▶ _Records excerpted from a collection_
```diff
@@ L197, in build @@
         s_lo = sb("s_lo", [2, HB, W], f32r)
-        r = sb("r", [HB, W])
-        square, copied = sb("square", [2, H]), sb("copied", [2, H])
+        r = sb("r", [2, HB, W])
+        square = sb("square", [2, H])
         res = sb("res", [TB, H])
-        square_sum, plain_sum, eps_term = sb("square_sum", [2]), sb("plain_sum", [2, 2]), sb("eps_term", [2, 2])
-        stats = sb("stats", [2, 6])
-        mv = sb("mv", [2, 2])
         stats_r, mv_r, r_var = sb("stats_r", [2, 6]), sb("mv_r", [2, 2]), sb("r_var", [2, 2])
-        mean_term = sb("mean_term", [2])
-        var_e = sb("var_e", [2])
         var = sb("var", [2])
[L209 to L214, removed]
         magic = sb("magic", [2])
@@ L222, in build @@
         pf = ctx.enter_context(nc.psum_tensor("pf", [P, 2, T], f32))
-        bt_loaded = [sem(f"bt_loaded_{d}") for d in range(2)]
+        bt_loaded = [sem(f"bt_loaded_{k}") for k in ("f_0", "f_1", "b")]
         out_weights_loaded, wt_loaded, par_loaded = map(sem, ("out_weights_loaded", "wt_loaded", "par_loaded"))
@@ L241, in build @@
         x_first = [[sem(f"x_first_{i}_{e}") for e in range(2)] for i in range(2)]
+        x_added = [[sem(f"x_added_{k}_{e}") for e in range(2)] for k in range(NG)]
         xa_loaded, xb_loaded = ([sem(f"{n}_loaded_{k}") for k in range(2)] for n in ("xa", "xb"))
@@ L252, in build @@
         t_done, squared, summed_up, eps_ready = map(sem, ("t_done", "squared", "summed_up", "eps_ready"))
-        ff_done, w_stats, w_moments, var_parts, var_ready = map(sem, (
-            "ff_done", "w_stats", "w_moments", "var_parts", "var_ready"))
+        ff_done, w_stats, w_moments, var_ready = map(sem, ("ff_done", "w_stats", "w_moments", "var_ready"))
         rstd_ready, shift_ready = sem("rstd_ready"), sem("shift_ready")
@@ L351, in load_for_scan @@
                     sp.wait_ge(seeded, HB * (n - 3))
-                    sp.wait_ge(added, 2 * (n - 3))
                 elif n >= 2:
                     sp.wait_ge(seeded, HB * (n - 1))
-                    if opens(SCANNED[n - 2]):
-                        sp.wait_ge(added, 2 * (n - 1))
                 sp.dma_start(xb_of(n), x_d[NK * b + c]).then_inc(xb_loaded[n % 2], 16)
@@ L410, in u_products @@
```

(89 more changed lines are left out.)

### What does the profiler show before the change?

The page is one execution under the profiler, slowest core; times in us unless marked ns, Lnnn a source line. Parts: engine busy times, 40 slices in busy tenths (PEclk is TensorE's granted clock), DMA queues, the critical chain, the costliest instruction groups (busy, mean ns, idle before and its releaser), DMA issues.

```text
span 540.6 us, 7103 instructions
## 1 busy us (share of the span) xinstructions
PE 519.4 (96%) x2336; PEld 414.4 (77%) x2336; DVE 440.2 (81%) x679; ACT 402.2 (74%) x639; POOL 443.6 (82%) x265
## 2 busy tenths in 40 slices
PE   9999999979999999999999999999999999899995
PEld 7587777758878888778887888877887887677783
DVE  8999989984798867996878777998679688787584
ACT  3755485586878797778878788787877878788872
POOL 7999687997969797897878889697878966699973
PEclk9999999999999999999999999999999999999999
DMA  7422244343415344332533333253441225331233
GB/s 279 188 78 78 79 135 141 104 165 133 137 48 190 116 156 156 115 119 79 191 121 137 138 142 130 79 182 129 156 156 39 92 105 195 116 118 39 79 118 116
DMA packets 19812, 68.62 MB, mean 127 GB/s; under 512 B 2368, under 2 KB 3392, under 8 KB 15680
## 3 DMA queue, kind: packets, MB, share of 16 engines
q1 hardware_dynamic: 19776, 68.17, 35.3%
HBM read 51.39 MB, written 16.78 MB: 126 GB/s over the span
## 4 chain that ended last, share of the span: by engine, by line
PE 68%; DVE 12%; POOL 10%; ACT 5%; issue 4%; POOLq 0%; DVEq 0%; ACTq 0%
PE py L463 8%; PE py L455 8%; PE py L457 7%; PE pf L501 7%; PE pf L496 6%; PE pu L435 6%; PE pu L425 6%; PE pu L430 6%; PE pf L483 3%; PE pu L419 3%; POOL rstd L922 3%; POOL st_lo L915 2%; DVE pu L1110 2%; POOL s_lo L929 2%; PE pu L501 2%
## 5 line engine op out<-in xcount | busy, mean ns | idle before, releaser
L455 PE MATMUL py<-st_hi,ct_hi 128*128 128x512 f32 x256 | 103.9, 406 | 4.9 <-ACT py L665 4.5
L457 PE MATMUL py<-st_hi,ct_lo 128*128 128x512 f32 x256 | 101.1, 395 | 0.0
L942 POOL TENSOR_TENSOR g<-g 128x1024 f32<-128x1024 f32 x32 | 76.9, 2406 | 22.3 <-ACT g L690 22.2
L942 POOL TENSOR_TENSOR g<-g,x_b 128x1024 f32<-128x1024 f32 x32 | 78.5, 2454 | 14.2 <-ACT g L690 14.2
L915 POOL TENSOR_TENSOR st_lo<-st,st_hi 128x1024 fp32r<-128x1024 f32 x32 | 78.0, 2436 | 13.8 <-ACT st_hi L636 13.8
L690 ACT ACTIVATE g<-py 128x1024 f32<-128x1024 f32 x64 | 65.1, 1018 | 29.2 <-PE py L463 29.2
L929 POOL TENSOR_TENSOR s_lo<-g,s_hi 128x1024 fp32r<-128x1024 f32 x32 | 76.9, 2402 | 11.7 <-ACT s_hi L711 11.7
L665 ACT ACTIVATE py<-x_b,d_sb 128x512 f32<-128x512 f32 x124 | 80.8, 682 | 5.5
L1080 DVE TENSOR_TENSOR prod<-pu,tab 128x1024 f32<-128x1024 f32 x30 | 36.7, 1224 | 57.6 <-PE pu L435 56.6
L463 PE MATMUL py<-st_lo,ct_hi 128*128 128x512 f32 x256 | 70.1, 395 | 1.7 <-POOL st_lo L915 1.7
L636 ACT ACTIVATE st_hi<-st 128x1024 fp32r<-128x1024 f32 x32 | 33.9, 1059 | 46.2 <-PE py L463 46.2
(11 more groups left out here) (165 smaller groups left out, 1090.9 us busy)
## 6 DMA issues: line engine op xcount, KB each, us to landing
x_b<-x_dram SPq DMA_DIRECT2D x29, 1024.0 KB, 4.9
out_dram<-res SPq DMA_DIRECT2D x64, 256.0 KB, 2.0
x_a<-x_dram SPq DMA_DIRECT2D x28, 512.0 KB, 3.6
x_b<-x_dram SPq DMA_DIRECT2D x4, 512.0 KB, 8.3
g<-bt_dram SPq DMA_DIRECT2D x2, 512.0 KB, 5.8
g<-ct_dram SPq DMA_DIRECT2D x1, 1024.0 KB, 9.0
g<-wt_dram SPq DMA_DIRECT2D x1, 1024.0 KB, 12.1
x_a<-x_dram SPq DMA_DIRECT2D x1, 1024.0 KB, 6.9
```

▶ _Exercise details_
Filter the entries down to the lines holding the string "idle". Copy each of those lines.

▶ _Response to the task_
The page is one execution under the profiler, slowest core; times in us unless marked ns, Lnnn a source line. Parts: engine busy times, 40 slices in busy tenths (PEclk is TensorE's granted clock), DMA queues, the critical chain, the costliest instruction groups (busy, mean ns, idle before and its releaser), DMA issues.
## 5 line engine op out<-in xcount | busy, mean ns | idle before, releaser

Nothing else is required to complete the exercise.